[Stored entries]
--------------------------------

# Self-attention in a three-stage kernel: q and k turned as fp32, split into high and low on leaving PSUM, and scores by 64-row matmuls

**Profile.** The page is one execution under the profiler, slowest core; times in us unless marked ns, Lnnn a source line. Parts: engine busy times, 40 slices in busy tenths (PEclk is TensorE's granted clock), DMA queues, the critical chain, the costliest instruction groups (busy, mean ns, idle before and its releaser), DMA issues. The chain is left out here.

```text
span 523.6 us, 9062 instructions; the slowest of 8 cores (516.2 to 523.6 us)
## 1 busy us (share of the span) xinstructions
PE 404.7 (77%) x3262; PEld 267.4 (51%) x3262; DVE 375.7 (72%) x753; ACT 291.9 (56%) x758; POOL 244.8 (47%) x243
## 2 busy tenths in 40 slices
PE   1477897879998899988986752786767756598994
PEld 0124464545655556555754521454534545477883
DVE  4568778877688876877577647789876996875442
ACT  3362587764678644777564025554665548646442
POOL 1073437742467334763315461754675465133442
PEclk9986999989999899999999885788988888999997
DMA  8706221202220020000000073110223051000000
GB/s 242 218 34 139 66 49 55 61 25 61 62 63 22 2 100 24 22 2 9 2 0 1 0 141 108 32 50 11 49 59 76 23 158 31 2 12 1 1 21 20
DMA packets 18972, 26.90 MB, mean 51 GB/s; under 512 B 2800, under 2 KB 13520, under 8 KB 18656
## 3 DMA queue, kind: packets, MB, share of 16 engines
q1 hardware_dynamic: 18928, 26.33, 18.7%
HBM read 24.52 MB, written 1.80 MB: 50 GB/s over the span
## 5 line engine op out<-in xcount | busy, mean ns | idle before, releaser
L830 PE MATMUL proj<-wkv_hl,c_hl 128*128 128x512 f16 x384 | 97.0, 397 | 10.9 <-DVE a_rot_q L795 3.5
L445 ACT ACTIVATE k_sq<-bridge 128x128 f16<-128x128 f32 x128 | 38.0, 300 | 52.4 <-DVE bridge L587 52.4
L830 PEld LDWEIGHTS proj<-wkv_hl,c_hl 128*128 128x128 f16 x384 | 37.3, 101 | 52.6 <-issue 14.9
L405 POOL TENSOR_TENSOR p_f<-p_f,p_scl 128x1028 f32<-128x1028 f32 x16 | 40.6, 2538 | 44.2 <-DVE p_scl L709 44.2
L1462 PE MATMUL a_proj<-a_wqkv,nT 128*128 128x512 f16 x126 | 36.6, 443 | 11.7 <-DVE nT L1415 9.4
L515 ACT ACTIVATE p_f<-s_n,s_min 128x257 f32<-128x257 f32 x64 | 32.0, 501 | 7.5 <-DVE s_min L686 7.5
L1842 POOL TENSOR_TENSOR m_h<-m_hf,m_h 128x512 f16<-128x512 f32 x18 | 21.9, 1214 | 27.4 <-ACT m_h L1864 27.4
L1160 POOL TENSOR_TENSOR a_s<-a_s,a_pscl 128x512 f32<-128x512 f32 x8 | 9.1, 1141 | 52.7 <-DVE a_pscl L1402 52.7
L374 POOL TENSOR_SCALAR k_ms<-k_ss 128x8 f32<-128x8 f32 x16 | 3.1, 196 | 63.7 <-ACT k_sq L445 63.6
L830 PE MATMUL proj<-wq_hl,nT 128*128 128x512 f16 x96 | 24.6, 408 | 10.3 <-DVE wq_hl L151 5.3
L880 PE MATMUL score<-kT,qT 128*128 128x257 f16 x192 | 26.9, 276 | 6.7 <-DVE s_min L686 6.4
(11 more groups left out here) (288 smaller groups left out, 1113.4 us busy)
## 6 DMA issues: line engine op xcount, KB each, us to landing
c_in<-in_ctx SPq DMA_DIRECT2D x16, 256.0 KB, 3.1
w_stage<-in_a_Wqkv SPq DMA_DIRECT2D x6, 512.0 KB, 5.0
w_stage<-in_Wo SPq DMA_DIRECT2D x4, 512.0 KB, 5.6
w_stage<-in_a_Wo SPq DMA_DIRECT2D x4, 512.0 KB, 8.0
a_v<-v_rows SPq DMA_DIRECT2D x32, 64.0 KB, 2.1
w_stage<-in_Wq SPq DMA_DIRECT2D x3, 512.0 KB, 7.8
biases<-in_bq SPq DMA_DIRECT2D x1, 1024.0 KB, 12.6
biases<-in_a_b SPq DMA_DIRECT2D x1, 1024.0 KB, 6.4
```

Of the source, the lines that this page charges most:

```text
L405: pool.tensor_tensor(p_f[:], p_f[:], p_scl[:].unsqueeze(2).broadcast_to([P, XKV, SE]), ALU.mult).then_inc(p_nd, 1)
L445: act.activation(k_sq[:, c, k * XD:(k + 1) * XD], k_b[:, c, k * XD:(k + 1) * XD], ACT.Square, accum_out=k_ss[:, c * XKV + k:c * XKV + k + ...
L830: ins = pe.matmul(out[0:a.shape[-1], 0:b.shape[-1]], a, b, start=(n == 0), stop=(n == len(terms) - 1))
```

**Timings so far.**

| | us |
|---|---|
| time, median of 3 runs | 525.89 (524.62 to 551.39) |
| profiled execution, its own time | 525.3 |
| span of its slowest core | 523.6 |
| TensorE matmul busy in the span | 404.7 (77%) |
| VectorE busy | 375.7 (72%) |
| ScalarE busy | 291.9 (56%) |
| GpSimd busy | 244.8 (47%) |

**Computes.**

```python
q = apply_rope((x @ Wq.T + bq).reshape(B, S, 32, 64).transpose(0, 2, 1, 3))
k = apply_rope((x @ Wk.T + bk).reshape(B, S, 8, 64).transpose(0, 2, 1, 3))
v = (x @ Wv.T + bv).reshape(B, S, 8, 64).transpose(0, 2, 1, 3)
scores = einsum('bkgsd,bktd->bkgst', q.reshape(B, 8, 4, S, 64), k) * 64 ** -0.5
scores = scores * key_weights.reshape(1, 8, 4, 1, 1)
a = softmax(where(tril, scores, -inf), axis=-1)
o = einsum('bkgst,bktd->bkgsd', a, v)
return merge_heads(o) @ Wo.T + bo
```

--------------------------------

> **Problem requirements**: Nothing in the entries should be skipped. Output them all exactly.

> **Exercise answer**:
# Self-attention in a three-stage kernel: q and k turned as fp32, split into high and low on leaving PSUM, and scores by 64-row matmuls

**Profile.** The page is one execution under the profiler, slowest core; times in us unless marked ns, Lnnn a source line. Parts: engine busy times, 40 slices in busy tenths (PEclk is TensorE's granted clock), DMA queues, the critical chain, the costliest instruction groups (busy, mean ns, idle before and its releaser), DMA issues. The chain is left out here.

```text
span 523.6 us, 9062 instructions; the slowest of 8 cores (516.2 to 523.6 us)
## 1 busy us (share of the span) xinstructions
PE 404.7 (77%) x3262; PEld 267.4 (51%) x3262; DVE 375.7 (72%) x753; ACT 291.9 (56%) x758; POOL 244.8 (47%) x243
## 2 busy tenths in 40 slices
PE   1477897879998899988986752786767756598994
PEld 0124464545655556555754521454534545477883
DVE  4568778877688876877577647789876996875442
ACT  3362587764678644777564025554665548646442
POOL 1073437742467334763315461754675465133442
PEclk9986999989999899999999885788988888999997
DMA  8706221202220020000000073110223051000000
GB/s 242 218 34 139 66 49 55 61 25 61 62 63 22 2 100 24 22 2 9 2 0 1 0 141 108 32 50 11 49 59 76 23 158 31 2 12 1 1 21 20
DMA packets 18972, 26.90 MB, mean 51 GB/s; under 512 B 2800, under 2 KB 13520, under 8 KB 18656
## 3 DMA queue, kind: packets, MB, share of 16 engines
q1 hardware_dynamic: 18928, 26.33, 18.7%
HBM read 24.52 MB, written 1.80 MB: 50 GB/s over the span
## 5 line engine op out<-in xcount | busy, mean ns | idle before, releaser
L830 PE MATMUL proj<-wkv_hl,c_hl 128*128 128x512 f16 x384 | 97.0, 397 | 10.9 <-DVE a_rot_q L795 3.5
L445 ACT ACTIVATE k_sq<-bridge 128x128 f16<-128x128 f32 x128 | 38.0, 300 | 52.4 <-DVE bridge L587 52.4
L830 PEld LDWEIGHTS proj<-wkv_hl,c_hl 128*128 128x128 f16 x384 | 37.3, 101 | 52.6 <-issue 14.9
L405 POOL TENSOR_TENSOR p_f<-p_f,p_scl 128x1028 f32<-128x1028 f32 x16 | 40.6, 2538 | 44.2 <-DVE p_scl L709 44.2
L1462 PE MATMUL a_proj<-a_wqkv,nT 128*128 128x512 f16 x126 | 36.6, 443 | 11.7 <-DVE nT L1415 9.4
L515 ACT ACTIVATE p_f<-s_n,s_min 128x257 f32<-128x257 f32 x64 | 32.0, 501 | 7.5 <-DVE s_min L686 7.5
L1842 POOL TENSOR_TENSOR m_h<-m_hf,m_h 128x512 f16<-128x512 f32 x18 | 21.9, 1214 | 27.4 <-ACT m_h L1864 27.4
L1160 POOL TENSOR_TENSOR a_s<-a_s,a_pscl 128x512 f32<-128x512 f32 x8 | 9.1, 1141 | 52.7 <-DVE a_pscl L1402 52.7
L374 POOL TENSOR_SCALAR k_ms<-k_ss 128x8 f32<-128x8 f32 x16 | 3.1, 196 | 63.7 <-ACT k_sq L445 63.6
L830 PE MATMUL proj<-wq_hl,nT 128*128 128x512 f16 x96 | 24.6, 408 | 10.3 <-DVE wq_hl L151 5.3
L880 PE MATMUL score<-kT,qT 128*128 128x257 f16 x192 | 26.9, 276 | 6.7 <-DVE s_min L686 6.4
(11 more groups left out here) (288 smaller groups left out, 1113.4 us busy)
## 6 DMA issues: line engine op xcount, KB each, us to landing
c_in<-in_ctx SPq DMA_DIRECT2D x16, 256.0 KB, 3.1
w_stage<-in_a_Wqkv SPq DMA_DIRECT2D x6, 512.0 KB, 5.0
w_stage<-in_Wo SPq DMA_DIRECT2D x4, 512.0 KB, 5.6
w_stage<-in_a_Wo SPq DMA_DIRECT2D x4, 512.0 KB, 8.0
a_v<-v_rows SPq DMA_DIRECT2D x32, 64.0 KB, 2.1
w_stage<-in_Wq SPq DMA_DIRECT2D x3, 512.0 KB, 7.8
biases<-in_bq SPq DMA_DIRECT2D x1, 1024.0 KB, 12.6
biases<-in_a_b SPq DMA_DIRECT2D x1, 1024.0 KB, 6.4
```

Of the source, the lines that this page charges most:

```text
L405: pool.tensor_tensor(p_f[:], p_f[:], p_scl[:].unsqueeze(2).broadcast_to([P, XKV, SE]), ALU.mult).then_inc(p_nd, 1)
L445: act.activation(k_sq[:, c, k * XD:(k + 1) * XD], k_b[:, c, k * XD:(k + 1) * XD], ACT.Square, accum_out=k_ss[:, c * XKV + k:c * XKV + k + ...
L830: ins = pe.matmul(out[0:a.shape[-1], 0:b.shape[-1]], a, b, start=(n == 0), stop=(n == len(terms) - 1))
```

**Timings so far.**

| | us |
|---|---|
| time, median of 3 runs | 525.89 (524.62 to 551.39) |
| profiled execution, its own time | 525.3 |
| span of its slowest core | 523.6 |
| TensorE matmul busy in the span | 404.7 (77%) |
| VectorE busy | 375.7 (72%) |
| ScalarE busy | 291.9 (56%) |
| GpSimd busy | 244.8 (47%) |

**Computes.**

```python
q = apply_rope((x @ Wq.T + bq).reshape(B, S, 32, 64).transpose(0, 2, 1, 3))
k = apply_rope((x @ Wk.T + bk).reshape(B, S, 8, 64).transpose(0, 2, 1, 3))
v = (x @ Wv.T + bv).reshape(B, S, 8, 64).transpose(0, 2, 1, 3)
scores = einsum('bkgsd,bktd->bkgst', q.reshape(B, 8, 4, S, 64), k) * 64 ** -0.5
scores = scores * key_weights.reshape(1, 8, 4, 1, 1)
a = softmax(where(tril, scores, -inf), axis=-1)
o = einsum('bkgst,bktd->bkgsd', a, v)
return merge_heads(o) @ Wo.T + bo
```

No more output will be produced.